Python crawler Regular Expression common symbols and methods, python Crawler
Regular expressions are not part of Python. Regular Expressions are powerful tools used to process strings. They have their own unique syntax and an independent processing engine, which may not be as efficient as the built-in str method, but are very powerful. Thanks to this, in languages that provide regular expressions, the syntax of regular expressions is the same.
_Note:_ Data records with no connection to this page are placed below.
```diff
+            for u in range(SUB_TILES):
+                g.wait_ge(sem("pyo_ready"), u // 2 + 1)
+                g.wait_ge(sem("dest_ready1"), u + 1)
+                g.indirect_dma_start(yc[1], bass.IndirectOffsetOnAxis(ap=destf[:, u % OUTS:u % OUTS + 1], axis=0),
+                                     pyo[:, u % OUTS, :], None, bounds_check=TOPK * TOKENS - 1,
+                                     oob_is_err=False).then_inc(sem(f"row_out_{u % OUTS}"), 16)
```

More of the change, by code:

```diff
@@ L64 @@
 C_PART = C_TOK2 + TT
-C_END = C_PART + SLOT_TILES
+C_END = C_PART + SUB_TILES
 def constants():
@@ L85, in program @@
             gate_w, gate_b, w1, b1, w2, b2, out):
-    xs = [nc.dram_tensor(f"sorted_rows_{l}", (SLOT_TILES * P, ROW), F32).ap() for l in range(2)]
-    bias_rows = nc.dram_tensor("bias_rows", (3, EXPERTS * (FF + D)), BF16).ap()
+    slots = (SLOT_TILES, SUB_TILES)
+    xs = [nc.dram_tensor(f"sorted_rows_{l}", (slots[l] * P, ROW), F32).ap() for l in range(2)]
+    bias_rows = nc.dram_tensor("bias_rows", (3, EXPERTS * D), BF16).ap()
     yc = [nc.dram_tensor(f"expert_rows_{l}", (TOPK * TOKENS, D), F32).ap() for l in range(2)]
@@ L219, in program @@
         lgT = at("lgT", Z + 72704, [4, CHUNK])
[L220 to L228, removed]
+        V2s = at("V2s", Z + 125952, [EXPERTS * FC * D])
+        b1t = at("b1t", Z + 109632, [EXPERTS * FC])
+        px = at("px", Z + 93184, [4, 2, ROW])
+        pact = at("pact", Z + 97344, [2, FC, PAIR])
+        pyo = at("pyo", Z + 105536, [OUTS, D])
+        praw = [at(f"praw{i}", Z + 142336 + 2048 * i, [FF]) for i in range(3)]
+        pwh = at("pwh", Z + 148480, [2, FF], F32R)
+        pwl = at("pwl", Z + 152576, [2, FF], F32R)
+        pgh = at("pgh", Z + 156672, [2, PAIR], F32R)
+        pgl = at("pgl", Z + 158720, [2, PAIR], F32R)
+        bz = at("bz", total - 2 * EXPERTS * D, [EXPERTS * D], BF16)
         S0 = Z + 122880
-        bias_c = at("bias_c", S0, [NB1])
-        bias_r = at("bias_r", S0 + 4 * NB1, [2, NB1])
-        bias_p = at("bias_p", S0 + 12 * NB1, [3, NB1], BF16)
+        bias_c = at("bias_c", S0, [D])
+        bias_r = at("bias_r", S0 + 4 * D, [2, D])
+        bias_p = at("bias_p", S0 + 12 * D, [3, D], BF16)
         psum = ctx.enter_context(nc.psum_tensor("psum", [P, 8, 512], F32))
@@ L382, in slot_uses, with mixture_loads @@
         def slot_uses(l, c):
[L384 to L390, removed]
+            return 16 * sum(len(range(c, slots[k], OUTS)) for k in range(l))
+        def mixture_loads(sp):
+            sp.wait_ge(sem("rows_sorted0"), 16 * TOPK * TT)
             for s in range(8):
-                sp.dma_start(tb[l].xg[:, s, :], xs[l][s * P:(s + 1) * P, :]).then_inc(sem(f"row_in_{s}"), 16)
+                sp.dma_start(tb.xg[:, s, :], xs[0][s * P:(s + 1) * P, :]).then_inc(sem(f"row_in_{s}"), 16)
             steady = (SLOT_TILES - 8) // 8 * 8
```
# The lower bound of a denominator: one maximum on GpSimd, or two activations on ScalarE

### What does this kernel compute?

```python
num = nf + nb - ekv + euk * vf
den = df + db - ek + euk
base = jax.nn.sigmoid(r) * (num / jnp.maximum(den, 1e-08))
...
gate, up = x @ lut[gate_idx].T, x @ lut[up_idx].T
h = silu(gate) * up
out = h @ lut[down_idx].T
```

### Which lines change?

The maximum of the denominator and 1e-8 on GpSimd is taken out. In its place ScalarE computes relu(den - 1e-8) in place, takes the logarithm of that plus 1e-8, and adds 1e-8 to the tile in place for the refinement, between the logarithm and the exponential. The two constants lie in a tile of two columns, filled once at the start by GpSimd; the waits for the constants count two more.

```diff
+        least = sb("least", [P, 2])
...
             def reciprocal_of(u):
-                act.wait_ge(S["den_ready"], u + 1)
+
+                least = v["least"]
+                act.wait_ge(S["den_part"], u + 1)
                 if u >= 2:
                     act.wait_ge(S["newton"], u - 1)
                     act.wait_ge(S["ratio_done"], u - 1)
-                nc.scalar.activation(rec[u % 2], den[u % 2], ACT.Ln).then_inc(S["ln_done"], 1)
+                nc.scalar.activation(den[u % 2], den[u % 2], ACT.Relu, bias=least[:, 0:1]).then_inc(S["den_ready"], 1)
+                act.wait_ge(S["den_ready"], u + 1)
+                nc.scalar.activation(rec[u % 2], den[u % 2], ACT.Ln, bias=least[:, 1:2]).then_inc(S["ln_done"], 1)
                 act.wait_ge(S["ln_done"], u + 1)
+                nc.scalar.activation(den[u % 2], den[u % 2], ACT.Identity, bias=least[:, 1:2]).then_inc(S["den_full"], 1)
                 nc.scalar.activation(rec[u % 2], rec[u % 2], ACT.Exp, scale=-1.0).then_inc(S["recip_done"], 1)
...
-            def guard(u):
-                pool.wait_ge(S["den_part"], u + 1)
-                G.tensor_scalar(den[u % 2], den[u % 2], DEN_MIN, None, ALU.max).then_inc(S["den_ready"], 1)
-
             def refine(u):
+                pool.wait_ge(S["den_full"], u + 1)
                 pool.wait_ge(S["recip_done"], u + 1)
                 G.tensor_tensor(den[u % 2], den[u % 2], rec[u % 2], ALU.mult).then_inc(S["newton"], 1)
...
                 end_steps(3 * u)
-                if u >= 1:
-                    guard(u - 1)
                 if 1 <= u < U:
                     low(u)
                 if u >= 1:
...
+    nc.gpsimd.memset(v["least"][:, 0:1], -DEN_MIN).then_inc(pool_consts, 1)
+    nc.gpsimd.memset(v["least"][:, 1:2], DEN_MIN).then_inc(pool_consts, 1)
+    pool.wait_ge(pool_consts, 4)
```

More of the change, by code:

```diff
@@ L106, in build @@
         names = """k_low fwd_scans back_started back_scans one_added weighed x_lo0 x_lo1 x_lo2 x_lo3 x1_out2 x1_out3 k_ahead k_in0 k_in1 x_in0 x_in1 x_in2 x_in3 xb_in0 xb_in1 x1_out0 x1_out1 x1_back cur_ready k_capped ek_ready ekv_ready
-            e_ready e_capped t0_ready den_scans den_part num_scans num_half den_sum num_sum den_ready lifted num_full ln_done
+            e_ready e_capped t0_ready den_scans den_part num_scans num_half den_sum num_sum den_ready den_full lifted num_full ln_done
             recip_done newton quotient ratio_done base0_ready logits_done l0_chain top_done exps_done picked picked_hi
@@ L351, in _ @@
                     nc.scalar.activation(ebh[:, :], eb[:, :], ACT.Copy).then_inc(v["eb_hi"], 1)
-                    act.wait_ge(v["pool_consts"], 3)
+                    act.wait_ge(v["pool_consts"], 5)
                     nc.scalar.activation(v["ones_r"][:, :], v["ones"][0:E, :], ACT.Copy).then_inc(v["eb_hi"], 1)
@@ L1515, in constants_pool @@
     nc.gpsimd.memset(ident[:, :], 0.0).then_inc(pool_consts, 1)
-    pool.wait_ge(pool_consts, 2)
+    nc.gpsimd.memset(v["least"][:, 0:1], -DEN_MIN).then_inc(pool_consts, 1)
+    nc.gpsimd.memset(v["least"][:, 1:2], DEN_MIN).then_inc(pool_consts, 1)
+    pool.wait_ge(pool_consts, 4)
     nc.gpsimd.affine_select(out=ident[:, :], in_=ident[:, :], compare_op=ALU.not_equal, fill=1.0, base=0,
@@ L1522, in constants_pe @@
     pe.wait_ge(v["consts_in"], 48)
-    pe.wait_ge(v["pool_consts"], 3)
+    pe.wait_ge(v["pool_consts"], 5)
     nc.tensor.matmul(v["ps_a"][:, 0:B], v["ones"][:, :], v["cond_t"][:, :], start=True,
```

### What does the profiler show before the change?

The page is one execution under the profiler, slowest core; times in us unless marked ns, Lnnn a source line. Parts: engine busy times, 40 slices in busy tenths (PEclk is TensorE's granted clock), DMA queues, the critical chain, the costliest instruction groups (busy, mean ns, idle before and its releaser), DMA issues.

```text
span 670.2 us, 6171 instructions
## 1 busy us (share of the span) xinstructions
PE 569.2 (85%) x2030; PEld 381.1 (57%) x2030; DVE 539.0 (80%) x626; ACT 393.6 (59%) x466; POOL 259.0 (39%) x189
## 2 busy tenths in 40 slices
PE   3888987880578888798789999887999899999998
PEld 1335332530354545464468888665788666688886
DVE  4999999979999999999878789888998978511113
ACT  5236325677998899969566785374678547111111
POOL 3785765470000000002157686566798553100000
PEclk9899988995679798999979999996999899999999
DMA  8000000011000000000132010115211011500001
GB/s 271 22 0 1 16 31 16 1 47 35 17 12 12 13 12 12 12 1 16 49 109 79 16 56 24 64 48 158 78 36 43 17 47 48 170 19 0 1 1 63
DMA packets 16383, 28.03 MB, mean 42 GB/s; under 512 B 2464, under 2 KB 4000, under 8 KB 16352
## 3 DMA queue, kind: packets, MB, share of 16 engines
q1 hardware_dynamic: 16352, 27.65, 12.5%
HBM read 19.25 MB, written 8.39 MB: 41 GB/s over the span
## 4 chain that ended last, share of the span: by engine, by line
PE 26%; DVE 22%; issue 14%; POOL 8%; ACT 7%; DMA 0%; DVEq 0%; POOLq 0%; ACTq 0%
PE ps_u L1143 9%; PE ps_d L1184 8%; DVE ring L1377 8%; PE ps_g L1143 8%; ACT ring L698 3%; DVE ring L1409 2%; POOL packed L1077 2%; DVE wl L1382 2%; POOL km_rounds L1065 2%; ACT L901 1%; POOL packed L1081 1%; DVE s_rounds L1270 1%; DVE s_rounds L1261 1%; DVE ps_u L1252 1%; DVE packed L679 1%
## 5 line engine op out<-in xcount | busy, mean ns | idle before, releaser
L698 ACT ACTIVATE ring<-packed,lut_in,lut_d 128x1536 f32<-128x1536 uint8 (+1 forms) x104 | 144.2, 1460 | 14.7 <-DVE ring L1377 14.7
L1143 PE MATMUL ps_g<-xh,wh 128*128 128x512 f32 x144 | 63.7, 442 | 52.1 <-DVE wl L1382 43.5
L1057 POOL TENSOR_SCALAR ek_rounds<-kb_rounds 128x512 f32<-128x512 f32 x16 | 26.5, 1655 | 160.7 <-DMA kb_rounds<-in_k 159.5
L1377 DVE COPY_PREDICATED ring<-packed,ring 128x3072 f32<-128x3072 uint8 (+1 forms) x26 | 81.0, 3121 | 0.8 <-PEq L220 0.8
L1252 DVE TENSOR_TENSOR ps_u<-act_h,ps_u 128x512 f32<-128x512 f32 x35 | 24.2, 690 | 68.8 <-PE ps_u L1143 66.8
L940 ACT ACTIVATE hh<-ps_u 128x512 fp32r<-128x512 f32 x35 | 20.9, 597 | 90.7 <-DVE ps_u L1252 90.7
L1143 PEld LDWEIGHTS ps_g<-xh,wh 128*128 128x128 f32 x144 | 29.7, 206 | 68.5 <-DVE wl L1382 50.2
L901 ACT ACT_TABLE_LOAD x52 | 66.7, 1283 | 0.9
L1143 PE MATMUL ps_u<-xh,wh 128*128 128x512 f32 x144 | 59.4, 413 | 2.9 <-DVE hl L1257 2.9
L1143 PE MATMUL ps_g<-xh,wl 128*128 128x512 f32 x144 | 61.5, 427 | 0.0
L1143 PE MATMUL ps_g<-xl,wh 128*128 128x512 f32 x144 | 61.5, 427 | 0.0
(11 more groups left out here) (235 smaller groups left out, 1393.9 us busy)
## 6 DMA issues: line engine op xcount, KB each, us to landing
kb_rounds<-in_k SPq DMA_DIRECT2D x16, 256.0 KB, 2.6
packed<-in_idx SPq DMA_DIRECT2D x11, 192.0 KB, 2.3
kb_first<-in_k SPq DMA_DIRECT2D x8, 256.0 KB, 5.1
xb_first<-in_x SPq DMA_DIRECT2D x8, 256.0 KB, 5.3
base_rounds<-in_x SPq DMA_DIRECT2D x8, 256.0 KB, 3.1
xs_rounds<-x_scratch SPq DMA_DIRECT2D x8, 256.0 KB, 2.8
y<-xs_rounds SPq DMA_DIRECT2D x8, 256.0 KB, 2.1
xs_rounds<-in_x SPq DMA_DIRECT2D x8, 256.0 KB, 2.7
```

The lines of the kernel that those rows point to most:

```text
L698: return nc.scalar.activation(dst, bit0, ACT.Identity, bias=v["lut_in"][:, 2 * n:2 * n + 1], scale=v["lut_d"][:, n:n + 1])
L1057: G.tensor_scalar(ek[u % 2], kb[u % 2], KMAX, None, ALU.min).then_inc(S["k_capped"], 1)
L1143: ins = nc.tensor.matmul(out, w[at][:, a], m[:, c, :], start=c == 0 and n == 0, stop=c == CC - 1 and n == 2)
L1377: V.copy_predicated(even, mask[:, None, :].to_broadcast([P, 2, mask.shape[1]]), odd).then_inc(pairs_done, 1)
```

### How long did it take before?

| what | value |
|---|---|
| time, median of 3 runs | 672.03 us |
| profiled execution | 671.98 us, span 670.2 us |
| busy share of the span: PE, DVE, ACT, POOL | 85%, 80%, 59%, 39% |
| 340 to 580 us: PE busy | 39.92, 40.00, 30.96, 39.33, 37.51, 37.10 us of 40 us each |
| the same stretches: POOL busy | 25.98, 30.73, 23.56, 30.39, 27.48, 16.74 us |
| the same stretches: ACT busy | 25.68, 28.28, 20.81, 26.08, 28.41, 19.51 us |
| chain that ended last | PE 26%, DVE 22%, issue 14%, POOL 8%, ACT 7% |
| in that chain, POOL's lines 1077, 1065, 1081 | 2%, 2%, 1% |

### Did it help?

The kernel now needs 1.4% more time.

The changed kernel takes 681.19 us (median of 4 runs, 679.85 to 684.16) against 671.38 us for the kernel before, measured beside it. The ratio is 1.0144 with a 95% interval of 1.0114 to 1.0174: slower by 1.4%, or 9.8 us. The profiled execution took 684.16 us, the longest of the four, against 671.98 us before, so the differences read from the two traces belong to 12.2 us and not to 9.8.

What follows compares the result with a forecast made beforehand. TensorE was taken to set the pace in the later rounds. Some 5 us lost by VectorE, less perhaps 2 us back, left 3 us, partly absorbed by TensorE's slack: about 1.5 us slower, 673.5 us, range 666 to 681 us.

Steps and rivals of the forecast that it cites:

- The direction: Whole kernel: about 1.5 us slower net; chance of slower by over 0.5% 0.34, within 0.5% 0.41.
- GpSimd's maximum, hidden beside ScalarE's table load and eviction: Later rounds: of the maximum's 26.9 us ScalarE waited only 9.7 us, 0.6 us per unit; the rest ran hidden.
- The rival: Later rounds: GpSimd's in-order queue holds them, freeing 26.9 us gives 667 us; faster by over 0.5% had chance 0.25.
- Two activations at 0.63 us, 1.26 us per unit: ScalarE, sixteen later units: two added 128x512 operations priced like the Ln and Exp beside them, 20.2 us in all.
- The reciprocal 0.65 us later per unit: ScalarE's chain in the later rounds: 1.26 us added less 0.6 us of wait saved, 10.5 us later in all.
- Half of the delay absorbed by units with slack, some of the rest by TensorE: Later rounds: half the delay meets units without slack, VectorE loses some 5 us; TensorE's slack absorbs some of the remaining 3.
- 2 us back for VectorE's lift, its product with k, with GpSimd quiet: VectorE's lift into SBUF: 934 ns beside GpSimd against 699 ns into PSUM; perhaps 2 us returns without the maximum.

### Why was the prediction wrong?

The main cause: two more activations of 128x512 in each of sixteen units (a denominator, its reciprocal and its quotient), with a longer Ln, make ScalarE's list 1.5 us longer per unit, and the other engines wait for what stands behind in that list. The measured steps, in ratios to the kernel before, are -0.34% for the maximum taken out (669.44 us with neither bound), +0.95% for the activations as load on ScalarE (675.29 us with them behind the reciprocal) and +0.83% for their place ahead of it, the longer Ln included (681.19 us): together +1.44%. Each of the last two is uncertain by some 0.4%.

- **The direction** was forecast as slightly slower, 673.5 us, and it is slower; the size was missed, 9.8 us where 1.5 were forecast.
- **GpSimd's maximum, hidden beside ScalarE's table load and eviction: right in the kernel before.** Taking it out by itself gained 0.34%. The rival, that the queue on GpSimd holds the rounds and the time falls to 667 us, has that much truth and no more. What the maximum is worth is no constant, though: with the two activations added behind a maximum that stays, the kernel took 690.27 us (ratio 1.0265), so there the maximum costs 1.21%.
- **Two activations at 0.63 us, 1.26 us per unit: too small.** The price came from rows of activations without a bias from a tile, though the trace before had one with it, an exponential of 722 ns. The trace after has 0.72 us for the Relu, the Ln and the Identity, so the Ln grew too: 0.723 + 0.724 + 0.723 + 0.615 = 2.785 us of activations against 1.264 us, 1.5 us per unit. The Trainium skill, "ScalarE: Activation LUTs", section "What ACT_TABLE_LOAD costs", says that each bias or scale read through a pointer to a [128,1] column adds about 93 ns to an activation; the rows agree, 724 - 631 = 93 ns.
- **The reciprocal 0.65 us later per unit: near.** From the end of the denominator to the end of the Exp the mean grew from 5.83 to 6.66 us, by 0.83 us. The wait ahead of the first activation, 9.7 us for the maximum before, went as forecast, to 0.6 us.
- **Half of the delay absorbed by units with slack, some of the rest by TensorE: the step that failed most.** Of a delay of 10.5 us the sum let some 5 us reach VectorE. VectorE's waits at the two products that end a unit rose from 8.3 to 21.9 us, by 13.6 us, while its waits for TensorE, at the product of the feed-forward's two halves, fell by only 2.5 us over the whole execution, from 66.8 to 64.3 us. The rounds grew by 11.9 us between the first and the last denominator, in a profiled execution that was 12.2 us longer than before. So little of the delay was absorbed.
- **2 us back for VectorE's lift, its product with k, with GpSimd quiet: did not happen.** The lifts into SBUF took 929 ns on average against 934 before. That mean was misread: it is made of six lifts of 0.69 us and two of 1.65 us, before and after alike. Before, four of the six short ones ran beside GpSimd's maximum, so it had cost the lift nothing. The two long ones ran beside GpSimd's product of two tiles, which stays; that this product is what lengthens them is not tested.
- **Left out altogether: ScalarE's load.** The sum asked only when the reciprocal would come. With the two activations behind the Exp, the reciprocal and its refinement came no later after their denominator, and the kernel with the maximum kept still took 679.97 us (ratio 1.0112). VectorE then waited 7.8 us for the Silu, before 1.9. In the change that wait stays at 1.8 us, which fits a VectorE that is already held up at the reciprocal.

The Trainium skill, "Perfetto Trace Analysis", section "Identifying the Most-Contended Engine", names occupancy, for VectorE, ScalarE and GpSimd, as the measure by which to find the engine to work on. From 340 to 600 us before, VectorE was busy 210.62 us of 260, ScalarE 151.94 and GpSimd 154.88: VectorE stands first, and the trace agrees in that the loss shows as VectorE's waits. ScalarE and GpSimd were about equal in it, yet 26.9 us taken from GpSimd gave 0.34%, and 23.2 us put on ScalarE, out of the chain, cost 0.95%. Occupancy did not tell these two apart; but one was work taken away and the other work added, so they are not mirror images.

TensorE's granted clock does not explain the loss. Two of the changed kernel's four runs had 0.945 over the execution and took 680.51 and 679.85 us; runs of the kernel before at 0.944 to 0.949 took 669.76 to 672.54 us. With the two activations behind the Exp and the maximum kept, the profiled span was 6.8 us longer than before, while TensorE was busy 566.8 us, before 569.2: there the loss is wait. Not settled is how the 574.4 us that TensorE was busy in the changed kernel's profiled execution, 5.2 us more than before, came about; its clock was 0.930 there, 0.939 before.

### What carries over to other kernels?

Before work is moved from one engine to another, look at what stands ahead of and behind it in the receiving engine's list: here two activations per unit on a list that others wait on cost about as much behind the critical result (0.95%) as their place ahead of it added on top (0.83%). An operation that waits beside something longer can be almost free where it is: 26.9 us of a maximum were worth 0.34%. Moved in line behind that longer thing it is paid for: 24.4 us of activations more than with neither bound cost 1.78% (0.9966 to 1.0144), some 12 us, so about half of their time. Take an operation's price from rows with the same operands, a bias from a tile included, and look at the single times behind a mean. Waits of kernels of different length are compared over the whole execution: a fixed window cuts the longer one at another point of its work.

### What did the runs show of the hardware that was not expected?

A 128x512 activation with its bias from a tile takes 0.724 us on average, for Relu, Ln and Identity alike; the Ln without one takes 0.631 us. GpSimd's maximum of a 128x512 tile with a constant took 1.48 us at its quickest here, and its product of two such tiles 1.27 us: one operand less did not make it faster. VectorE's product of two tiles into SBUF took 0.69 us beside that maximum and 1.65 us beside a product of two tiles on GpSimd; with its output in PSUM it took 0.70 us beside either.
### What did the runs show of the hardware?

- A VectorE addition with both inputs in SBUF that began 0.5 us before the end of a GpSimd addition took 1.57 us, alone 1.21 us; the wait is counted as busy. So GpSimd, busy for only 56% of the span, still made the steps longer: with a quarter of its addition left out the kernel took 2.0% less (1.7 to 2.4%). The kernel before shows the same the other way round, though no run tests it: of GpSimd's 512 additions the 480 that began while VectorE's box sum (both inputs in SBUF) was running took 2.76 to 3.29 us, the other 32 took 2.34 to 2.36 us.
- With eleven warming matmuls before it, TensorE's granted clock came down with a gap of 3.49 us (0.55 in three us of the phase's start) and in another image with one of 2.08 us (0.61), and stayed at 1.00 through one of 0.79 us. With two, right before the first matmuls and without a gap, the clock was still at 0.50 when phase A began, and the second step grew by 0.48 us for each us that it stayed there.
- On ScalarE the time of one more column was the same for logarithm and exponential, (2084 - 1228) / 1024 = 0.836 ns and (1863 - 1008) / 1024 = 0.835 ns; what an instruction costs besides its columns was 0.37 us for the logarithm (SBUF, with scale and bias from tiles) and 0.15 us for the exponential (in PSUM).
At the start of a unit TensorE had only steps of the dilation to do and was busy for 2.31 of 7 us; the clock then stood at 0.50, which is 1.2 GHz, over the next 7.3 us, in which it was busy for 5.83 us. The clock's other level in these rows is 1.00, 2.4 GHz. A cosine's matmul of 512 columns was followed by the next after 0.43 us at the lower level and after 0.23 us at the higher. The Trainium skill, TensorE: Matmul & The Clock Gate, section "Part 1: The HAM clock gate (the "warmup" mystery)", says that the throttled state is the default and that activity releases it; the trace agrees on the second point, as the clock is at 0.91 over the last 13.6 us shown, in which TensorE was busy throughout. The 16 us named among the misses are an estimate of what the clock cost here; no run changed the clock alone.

The difference is that different programming languages support different syntaxes, unsupported syntax is usually not commonly used.
1. common symbols
.: Match any character, except for line break \ n
: Match the first character 0 times or unlimited times
? : Match the first character 0 times or 1 time
. *: Greedy algorithm, matching as many characters as possible
.*? : Non-Greedy Algorithm
(): The data in parentheses is returned as a result.
2. Common Methods
Findall: matches all contents that conform to the rule and returns a list containing results
Search: matches and extracts the first regular content, and returns a regular expression object.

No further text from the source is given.